Gejala-gejala henti janin setelah trimester ketiga

Gejala berhentinya perkembangan embrio setelah bulan ketiga kehamilan terutama pada aspek-aspek berikut ini. Pertama, pasien akan mengalami nyeri perut, perut turun atau perdarahan vagina. Hal ini terutama karena setelah embrio berhenti berkembang, embrio dan plasenta yang mati secara bertahap akan terpisah dari dinding rahim, dan rahim akan berkontraksi untuk mendorong keluarnya jaringan embrio dan plasenta.
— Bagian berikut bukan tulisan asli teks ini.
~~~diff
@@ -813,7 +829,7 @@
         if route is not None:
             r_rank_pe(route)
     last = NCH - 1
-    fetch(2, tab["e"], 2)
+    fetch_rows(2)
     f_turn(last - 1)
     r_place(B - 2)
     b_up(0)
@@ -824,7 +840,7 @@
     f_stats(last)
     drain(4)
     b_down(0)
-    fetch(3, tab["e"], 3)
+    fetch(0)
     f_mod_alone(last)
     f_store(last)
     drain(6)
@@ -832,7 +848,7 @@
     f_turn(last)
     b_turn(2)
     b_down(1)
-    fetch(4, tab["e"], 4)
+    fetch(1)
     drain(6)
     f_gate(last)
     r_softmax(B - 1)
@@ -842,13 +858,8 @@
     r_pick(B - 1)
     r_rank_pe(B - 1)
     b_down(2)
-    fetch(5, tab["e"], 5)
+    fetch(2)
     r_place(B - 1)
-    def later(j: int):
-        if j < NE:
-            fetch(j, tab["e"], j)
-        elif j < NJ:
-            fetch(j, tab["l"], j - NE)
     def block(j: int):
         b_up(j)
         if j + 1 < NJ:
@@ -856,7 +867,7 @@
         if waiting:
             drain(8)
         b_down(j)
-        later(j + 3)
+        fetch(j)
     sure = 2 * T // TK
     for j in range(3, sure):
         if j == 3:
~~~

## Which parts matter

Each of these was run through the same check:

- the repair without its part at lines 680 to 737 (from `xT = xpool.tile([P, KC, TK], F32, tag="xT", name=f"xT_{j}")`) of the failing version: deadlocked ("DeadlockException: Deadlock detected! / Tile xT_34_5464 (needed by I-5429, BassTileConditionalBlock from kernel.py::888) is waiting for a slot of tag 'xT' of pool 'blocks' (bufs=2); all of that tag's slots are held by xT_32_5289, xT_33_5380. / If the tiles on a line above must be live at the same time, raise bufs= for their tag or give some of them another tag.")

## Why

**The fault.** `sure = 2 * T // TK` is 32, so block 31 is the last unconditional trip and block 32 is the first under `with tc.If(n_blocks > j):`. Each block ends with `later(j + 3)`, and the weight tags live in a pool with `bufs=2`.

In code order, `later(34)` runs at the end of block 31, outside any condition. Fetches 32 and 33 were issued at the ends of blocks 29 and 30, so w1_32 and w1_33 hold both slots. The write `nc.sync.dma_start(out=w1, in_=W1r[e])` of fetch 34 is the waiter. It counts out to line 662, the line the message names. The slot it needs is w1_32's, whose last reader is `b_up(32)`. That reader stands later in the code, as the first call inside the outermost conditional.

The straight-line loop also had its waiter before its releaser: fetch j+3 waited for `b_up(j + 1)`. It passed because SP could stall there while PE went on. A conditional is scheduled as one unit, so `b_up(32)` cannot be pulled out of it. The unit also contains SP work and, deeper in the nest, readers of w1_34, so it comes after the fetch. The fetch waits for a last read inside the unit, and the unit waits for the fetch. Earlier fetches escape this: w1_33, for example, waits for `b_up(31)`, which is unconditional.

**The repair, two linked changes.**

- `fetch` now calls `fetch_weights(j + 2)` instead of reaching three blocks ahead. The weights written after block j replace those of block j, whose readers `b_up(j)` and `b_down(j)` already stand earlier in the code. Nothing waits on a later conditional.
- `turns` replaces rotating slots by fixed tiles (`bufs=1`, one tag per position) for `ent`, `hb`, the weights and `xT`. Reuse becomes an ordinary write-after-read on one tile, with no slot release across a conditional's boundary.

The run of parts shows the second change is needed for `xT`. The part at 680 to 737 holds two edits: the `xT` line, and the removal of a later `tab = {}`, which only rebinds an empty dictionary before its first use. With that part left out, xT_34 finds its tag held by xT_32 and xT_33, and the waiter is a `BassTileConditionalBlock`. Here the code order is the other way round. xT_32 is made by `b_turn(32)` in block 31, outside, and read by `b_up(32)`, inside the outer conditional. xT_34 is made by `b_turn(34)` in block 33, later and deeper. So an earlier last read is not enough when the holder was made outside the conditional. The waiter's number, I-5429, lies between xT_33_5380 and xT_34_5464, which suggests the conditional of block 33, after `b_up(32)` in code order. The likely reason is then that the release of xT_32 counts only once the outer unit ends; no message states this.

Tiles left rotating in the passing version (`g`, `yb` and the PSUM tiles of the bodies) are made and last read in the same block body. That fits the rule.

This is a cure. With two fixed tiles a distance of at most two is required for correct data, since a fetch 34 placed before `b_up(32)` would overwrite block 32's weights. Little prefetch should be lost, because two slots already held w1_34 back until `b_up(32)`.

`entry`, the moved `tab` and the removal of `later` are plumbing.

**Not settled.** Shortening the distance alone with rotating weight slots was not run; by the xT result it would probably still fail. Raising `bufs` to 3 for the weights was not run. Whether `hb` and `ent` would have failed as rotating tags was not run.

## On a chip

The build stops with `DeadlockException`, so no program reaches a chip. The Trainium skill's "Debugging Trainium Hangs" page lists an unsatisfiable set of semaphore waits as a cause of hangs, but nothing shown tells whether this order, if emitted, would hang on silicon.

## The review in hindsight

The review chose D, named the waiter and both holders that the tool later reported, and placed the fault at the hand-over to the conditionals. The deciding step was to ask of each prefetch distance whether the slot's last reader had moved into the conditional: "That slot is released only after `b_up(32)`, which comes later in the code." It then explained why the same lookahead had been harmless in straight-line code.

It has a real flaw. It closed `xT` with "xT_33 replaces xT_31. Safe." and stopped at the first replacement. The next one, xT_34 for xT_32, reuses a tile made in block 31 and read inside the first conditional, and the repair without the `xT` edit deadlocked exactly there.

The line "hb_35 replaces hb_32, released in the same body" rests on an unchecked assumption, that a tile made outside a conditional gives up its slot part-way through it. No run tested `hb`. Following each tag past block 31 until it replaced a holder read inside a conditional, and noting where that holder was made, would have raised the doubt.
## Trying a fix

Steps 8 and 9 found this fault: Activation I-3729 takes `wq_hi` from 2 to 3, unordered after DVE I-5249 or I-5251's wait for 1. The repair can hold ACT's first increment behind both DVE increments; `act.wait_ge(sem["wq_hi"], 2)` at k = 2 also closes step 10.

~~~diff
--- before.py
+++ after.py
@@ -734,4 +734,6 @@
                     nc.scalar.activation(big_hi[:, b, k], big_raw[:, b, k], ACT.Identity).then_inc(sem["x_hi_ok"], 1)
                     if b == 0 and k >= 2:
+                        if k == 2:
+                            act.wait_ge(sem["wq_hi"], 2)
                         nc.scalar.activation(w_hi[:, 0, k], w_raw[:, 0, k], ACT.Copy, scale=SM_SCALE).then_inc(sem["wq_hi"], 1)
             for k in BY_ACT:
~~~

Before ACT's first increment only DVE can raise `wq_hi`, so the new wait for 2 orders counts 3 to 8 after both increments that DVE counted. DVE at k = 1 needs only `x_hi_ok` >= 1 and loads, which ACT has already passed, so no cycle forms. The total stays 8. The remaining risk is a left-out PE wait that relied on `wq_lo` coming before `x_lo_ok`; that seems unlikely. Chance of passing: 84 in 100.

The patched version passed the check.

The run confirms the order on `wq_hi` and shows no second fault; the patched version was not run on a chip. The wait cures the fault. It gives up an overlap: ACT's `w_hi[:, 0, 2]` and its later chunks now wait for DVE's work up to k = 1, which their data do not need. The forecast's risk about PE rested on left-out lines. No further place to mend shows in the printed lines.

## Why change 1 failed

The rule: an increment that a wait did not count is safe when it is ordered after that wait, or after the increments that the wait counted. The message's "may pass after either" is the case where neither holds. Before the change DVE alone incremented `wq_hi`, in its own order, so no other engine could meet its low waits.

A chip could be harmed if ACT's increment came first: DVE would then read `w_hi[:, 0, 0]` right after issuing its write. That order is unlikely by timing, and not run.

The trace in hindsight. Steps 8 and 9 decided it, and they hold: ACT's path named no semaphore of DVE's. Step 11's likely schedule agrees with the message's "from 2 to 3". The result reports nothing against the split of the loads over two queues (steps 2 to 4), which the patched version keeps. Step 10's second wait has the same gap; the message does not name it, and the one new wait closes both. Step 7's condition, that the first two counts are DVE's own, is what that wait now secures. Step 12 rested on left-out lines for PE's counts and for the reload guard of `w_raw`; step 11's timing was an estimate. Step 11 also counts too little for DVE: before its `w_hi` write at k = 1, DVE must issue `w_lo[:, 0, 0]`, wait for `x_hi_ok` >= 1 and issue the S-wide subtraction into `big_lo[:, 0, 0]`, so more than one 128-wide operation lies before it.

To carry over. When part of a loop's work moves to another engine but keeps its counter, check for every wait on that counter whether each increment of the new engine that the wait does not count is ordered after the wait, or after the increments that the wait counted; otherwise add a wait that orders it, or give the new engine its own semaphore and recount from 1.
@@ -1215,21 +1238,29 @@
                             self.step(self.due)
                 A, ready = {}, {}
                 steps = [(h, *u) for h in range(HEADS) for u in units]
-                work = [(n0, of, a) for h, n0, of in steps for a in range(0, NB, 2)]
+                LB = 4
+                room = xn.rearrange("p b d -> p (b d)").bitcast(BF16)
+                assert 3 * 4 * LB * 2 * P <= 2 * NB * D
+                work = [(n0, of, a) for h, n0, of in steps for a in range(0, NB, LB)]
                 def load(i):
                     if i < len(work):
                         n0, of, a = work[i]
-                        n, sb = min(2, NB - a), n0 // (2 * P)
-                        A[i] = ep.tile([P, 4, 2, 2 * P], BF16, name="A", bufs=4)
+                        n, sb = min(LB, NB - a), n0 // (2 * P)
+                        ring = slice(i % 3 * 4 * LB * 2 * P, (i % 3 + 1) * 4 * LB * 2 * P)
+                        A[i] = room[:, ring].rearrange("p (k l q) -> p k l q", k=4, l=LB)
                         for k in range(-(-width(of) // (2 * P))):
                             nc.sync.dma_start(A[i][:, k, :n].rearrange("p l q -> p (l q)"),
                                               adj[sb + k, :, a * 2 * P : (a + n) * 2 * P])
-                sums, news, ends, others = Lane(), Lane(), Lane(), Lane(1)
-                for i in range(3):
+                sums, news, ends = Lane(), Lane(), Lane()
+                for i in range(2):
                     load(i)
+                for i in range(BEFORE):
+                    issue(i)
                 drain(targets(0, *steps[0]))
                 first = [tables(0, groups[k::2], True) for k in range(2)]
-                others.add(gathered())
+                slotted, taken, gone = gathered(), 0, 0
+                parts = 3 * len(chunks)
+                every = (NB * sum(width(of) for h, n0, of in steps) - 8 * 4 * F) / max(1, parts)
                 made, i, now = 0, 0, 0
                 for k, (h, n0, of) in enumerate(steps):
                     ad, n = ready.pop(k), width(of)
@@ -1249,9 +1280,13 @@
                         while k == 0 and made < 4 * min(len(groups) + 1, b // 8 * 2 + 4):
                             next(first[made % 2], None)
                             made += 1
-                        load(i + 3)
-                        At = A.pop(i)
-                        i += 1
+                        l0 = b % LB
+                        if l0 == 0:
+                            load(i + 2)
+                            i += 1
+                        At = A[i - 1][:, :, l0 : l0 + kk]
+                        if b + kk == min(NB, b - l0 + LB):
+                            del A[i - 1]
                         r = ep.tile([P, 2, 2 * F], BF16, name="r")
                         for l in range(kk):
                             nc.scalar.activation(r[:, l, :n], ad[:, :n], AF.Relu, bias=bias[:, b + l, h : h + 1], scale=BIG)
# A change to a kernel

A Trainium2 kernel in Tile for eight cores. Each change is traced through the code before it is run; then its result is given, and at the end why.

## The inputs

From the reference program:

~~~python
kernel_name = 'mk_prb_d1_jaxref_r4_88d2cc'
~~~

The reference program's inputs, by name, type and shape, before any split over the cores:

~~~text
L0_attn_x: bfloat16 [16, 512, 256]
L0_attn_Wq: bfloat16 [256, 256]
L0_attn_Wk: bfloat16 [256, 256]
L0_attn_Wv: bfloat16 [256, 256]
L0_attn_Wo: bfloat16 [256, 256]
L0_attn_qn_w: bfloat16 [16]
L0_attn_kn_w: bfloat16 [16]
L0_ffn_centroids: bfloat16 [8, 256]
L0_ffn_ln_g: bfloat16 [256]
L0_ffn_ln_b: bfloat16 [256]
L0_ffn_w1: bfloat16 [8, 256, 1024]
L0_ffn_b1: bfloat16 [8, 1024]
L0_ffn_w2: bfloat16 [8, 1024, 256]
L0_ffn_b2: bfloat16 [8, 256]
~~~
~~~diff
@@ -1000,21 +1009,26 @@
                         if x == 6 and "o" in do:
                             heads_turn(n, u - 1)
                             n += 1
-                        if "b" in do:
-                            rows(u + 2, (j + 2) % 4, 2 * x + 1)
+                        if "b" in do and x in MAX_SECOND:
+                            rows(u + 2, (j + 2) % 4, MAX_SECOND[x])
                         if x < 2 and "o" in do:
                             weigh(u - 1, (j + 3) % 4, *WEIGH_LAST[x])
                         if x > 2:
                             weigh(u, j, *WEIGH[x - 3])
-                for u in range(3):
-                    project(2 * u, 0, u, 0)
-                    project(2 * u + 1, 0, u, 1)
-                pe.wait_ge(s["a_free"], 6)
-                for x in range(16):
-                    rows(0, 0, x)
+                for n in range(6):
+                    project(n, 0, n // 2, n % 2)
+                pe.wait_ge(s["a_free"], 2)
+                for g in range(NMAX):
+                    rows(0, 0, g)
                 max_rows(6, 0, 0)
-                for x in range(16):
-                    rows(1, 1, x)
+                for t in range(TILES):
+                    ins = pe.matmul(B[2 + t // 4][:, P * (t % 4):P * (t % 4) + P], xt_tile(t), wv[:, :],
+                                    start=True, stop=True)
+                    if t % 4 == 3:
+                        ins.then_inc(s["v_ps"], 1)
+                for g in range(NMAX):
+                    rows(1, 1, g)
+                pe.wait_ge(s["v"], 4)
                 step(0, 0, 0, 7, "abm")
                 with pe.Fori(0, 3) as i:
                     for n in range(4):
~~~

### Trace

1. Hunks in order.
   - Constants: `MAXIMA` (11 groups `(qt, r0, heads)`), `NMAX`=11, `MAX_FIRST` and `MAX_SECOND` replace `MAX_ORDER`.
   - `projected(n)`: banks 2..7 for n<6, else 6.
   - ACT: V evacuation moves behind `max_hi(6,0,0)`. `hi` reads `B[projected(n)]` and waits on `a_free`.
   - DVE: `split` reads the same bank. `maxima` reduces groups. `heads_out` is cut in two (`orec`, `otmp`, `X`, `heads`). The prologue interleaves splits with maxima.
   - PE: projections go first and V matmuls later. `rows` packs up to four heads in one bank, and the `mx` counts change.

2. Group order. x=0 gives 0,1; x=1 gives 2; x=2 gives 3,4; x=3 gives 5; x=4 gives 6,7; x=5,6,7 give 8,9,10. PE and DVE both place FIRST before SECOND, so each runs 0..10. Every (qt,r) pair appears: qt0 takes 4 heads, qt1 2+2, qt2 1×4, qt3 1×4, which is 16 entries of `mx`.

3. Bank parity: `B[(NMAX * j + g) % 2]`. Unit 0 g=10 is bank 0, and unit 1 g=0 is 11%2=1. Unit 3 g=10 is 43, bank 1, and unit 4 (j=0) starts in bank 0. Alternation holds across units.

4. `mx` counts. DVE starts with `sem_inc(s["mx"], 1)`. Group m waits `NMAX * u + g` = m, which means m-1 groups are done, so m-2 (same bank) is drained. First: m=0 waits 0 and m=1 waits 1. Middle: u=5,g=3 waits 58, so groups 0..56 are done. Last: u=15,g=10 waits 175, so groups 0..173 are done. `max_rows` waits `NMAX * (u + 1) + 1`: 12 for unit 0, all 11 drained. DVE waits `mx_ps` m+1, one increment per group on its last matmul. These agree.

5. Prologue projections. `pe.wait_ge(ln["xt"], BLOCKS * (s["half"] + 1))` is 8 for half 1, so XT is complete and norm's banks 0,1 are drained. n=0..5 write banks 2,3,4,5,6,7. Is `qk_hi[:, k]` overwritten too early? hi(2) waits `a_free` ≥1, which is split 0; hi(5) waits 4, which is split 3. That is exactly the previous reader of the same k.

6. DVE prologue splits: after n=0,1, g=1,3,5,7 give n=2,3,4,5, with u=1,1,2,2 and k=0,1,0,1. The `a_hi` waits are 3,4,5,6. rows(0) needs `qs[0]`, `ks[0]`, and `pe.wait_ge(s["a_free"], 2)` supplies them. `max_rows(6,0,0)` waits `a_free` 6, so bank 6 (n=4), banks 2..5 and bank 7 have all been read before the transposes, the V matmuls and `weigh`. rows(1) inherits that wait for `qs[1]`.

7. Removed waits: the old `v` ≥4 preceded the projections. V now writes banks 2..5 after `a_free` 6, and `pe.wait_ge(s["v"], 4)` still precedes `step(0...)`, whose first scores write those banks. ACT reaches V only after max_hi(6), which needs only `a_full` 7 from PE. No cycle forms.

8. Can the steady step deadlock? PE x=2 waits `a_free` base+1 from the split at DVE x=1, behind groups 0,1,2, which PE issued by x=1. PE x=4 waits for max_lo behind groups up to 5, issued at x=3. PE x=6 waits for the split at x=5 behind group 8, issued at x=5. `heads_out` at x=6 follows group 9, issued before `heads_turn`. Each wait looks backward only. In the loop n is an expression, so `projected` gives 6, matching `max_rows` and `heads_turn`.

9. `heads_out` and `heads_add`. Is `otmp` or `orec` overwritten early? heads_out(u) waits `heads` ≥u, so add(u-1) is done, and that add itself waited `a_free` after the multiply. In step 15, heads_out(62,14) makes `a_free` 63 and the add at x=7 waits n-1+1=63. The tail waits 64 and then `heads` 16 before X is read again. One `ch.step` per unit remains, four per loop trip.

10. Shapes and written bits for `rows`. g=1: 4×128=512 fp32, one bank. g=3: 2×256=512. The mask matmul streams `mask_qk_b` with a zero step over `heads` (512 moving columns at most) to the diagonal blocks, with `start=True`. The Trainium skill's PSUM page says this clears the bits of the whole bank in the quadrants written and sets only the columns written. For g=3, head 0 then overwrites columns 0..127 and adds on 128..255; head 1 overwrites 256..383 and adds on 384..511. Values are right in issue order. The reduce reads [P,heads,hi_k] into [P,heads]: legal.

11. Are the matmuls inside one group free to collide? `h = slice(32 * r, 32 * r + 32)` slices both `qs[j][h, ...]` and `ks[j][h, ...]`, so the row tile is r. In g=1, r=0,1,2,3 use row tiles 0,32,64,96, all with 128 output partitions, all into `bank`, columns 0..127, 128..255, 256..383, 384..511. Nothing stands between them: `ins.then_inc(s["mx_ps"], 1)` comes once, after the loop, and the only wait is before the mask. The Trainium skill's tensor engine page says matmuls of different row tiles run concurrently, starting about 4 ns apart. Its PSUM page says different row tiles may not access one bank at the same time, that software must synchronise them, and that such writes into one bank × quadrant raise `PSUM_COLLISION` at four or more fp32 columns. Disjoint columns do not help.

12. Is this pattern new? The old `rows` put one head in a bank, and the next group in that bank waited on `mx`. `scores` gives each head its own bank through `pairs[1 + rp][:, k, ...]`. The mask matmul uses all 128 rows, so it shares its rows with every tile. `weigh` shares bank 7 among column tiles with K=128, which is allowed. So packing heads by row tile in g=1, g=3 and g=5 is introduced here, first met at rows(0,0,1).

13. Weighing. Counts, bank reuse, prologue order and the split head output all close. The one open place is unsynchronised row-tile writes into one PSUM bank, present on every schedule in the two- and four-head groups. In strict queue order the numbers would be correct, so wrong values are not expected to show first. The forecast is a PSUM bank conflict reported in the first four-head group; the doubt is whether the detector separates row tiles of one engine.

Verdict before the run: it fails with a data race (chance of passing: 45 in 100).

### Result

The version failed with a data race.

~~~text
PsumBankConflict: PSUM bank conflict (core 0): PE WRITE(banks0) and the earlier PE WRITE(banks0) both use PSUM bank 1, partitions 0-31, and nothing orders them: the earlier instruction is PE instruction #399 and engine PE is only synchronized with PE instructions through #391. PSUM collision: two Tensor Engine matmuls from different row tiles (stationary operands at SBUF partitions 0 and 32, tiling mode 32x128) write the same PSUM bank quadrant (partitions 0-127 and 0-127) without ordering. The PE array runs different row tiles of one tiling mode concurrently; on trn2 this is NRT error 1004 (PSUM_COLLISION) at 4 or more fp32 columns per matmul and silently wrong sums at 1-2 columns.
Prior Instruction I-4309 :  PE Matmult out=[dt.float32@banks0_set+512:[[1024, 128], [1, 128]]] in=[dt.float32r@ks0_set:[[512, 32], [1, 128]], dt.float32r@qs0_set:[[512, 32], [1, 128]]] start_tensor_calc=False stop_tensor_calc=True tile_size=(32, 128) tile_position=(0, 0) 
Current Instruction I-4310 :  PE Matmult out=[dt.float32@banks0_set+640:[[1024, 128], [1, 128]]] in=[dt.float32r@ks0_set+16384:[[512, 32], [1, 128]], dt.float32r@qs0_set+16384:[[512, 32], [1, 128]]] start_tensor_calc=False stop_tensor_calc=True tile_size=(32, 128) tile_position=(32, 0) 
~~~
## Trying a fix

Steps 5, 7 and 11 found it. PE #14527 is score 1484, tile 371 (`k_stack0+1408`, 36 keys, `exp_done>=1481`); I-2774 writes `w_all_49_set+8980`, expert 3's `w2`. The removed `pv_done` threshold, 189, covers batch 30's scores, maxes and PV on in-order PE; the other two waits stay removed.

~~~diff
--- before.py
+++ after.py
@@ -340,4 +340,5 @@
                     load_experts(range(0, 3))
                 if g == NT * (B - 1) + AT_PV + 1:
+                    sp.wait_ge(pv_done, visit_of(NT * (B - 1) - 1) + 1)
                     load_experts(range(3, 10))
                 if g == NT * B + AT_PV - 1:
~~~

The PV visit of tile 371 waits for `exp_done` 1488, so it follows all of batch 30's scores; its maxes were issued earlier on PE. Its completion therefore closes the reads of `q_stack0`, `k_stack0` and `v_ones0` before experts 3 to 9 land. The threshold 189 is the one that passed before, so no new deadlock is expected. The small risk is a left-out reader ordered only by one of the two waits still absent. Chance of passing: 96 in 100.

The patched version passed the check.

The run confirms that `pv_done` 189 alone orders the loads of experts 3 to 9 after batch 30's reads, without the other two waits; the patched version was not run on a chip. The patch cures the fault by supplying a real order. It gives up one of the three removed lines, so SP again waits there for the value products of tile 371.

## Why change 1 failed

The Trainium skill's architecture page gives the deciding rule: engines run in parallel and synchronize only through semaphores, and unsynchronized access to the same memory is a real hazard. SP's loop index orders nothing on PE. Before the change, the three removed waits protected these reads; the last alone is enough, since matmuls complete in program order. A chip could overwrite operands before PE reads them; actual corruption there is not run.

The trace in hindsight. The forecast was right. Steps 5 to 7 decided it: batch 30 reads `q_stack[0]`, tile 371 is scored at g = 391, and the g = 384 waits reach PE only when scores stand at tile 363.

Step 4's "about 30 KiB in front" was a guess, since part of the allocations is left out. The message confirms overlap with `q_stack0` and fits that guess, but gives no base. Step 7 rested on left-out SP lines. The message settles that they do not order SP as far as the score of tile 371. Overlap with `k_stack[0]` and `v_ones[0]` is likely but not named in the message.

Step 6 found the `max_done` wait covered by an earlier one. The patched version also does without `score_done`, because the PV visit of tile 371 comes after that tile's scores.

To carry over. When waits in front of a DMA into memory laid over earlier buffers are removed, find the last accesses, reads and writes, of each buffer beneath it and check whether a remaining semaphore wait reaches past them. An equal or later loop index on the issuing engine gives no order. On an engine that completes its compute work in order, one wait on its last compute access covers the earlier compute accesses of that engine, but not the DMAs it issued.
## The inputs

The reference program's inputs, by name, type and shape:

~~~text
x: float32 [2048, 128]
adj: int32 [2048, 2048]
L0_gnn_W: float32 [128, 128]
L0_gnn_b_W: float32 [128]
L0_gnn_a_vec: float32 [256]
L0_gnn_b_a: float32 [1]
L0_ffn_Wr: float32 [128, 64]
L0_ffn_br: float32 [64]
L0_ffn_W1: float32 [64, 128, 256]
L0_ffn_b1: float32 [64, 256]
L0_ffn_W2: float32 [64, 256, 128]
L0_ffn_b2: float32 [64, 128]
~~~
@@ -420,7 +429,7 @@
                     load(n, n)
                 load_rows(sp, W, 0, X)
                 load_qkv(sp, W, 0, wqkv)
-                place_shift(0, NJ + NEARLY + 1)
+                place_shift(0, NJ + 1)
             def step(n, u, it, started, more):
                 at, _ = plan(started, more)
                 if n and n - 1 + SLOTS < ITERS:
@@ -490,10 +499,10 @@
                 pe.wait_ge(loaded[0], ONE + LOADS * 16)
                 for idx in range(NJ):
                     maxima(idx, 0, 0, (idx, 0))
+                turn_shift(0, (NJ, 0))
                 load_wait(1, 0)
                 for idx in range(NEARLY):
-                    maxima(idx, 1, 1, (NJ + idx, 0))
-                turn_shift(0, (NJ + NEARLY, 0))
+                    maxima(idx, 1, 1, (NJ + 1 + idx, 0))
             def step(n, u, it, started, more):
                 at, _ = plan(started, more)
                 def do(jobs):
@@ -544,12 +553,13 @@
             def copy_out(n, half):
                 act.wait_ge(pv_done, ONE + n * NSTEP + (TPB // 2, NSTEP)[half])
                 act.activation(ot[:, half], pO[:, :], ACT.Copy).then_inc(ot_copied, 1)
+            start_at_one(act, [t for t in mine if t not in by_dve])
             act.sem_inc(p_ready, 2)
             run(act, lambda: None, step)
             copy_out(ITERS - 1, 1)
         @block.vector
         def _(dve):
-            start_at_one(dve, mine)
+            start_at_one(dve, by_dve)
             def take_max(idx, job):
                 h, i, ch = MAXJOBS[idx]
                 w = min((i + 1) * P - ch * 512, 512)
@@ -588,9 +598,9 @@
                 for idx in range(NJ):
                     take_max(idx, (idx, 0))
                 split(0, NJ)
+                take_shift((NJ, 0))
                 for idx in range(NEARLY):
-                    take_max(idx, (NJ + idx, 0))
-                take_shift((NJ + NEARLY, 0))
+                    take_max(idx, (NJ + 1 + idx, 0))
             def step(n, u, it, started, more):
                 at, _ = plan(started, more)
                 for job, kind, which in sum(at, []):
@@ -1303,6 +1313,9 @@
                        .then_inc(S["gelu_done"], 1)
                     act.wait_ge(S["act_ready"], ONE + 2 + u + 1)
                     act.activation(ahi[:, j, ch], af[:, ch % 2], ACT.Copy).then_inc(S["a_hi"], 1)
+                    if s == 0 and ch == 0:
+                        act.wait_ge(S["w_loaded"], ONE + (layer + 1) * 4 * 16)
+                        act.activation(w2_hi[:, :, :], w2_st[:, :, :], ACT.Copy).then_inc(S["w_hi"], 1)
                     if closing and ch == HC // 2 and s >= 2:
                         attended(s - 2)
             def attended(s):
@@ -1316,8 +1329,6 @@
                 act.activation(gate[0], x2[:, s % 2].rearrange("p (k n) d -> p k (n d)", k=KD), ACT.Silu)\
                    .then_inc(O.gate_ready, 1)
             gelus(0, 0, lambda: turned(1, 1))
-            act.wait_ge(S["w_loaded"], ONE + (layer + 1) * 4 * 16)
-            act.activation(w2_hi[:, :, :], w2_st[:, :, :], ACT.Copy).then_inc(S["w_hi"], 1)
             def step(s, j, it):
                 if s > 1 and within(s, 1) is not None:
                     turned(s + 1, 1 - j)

Oleh karena itu, pasien akan mengalami nyeri perut dan pendarahan, dan jika pendarahannya berat, mungkin disertai dengan keluarnya jaringan embrio atau plasenta, dan diperlukan USG untuk pemeriksaan. Kedua, jika pasien tidak mengalami perdarahan dan sakit perut yang jelas setelah embrio berhenti berkembang, maka selama pengamatan lanjutan, perut pasien tidak terlihat menonjol, yaitu rahim pasien tidak mengalami pembesaran yang jelas, embrio berhenti berkembang dapat dipantau dengan USG. Ketiga, setelah bulan ketiga kehamilan, pasien akan dapat merasakan gerakan janin yang jelas sekitar 4-5 bulan kehamilan, jadi setelah embrio berhenti berkembang, pasien akan merasakan hilangnya gerakan janin secara tiba-tiba. Jadi dalam hal ini, pasien juga harus memperhatikannya dan melakukan pemeriksaan tepat waktu.